● Prompt
Output only the lines of the entries that follow, starting at the one with "The source lines" and running down to the one with "The edit cost 0.66% of the run time.", both included and unchanged.

● Provided data
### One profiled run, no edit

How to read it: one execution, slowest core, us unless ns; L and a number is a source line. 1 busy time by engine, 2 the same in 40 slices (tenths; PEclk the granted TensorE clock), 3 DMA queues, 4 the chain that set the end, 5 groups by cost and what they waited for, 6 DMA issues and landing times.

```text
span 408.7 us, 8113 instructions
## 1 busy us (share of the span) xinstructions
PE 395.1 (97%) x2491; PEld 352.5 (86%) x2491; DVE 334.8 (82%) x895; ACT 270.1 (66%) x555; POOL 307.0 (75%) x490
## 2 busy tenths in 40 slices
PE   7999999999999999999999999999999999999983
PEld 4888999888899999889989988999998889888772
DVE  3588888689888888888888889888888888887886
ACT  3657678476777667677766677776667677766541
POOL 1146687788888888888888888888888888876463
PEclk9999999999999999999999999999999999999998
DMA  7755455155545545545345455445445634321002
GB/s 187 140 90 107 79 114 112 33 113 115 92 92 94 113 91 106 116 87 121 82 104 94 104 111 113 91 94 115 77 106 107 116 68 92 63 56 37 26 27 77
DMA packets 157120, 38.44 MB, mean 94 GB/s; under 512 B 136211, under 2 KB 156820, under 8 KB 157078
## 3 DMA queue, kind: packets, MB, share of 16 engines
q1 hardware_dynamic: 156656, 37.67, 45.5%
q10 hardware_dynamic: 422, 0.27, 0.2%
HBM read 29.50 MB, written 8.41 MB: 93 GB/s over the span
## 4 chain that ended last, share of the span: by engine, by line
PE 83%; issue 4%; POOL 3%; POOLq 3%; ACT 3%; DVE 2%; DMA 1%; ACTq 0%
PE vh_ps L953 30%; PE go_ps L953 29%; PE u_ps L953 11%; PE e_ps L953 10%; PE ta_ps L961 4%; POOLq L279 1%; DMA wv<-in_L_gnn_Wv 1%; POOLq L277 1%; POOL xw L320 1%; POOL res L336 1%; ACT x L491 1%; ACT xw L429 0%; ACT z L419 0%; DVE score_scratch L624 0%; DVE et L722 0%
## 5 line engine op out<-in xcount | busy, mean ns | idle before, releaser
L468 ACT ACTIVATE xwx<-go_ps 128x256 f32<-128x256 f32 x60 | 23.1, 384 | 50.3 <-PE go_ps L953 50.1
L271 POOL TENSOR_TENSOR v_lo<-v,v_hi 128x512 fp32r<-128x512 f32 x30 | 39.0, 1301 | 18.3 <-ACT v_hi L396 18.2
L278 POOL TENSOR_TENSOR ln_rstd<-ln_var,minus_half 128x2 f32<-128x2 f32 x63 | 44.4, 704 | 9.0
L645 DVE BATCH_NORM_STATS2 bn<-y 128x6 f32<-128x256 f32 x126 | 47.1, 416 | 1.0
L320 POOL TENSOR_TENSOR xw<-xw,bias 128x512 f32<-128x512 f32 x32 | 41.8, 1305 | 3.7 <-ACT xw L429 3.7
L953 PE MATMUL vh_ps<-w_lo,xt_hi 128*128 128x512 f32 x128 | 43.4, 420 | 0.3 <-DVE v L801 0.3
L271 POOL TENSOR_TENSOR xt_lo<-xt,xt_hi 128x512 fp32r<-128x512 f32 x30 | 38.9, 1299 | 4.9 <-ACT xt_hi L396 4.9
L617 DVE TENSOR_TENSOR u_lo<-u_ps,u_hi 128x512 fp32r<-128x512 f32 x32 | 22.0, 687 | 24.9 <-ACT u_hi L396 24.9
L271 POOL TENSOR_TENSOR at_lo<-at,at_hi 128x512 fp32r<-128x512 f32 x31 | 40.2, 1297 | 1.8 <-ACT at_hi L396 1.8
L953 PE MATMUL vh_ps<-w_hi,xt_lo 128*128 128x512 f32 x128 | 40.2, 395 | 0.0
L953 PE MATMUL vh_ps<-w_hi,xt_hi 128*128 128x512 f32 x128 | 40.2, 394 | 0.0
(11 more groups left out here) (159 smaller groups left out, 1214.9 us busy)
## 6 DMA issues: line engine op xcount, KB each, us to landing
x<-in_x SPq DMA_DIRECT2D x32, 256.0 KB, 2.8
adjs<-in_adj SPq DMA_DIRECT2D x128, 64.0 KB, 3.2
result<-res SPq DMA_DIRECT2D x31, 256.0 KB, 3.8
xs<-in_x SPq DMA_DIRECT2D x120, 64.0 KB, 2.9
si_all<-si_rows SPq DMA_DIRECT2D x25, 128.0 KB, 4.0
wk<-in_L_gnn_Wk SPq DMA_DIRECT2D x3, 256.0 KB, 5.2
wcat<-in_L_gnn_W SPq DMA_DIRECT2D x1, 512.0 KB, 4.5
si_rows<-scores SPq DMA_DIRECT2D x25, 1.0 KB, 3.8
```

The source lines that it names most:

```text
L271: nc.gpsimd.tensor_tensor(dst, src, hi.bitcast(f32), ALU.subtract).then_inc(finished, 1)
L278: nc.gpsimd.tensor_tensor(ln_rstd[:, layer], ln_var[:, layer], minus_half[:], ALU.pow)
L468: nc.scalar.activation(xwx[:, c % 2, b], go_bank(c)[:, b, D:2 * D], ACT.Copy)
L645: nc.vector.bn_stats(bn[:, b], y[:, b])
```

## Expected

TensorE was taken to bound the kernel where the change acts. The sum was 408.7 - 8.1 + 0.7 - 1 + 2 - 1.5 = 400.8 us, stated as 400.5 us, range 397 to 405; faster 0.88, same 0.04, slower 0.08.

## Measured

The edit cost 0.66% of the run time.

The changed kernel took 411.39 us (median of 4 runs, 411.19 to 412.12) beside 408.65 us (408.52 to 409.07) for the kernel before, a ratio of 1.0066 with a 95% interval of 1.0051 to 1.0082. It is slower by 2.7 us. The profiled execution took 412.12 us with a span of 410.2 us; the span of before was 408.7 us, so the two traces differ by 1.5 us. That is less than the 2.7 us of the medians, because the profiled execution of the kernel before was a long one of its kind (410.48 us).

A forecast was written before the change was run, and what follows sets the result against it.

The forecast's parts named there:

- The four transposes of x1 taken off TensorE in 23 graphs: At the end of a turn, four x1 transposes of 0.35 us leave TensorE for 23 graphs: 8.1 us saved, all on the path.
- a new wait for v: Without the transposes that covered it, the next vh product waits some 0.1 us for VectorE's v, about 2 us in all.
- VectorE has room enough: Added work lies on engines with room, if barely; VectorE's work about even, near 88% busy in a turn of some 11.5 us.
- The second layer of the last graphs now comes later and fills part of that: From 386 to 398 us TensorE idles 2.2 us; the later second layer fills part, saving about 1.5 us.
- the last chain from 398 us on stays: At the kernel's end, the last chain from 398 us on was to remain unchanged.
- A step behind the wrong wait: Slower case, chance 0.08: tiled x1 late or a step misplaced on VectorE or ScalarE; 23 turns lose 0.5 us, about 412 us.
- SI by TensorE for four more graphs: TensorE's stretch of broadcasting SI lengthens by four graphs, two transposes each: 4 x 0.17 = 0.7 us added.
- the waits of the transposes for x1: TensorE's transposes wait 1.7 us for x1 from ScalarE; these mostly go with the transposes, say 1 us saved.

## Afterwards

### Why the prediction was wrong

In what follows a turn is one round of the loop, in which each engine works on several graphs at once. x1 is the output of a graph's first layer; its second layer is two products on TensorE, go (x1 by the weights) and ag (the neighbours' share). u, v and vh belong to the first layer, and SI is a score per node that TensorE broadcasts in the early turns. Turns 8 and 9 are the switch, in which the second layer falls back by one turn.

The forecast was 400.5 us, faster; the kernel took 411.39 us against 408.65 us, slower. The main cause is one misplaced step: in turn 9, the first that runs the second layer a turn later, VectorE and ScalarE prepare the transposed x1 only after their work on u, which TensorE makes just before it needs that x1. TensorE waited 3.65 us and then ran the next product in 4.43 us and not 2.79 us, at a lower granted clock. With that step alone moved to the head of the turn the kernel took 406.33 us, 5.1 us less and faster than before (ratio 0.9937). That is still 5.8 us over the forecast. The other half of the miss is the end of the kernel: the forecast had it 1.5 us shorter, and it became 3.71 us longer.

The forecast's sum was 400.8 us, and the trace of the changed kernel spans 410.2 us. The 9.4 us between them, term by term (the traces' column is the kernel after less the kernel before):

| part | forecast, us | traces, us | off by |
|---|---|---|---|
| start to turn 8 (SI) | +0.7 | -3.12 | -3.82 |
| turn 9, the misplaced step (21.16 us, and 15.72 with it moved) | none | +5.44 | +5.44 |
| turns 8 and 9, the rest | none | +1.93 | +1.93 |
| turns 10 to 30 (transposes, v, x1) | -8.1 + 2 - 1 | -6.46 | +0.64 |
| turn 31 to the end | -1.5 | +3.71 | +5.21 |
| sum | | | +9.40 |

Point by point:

● Solution
The source lines that it names most:

```text
L271: nc.gpsimd.tensor_tensor(dst, src, hi.bitcast(f32), ALU.subtract).then_inc(finished, 1)
L278: nc.gpsimd.tensor_tensor(ln_rstd[:, layer], ln_var[:, layer], minus_half[:], ALU.pow)
L468: nc.scalar.activation(xwx[:, c % 2, b], go_bank(c)[:, b, D:2 * D], ACT.Copy)
L645: nc.vector.bn_stats(bn[:, b], y[:, b])
```

## Expected

TensorE was taken to bound the kernel where the change acts. The sum was 408.7 - 8.1 + 0.7 - 1 + 2 - 1.5 = 400.8 us, stated as 400.5 us, range 397 to 405; faster 0.88, same 0.04, slower 0.08.

## Measured

The edit cost 0.66% of the run time.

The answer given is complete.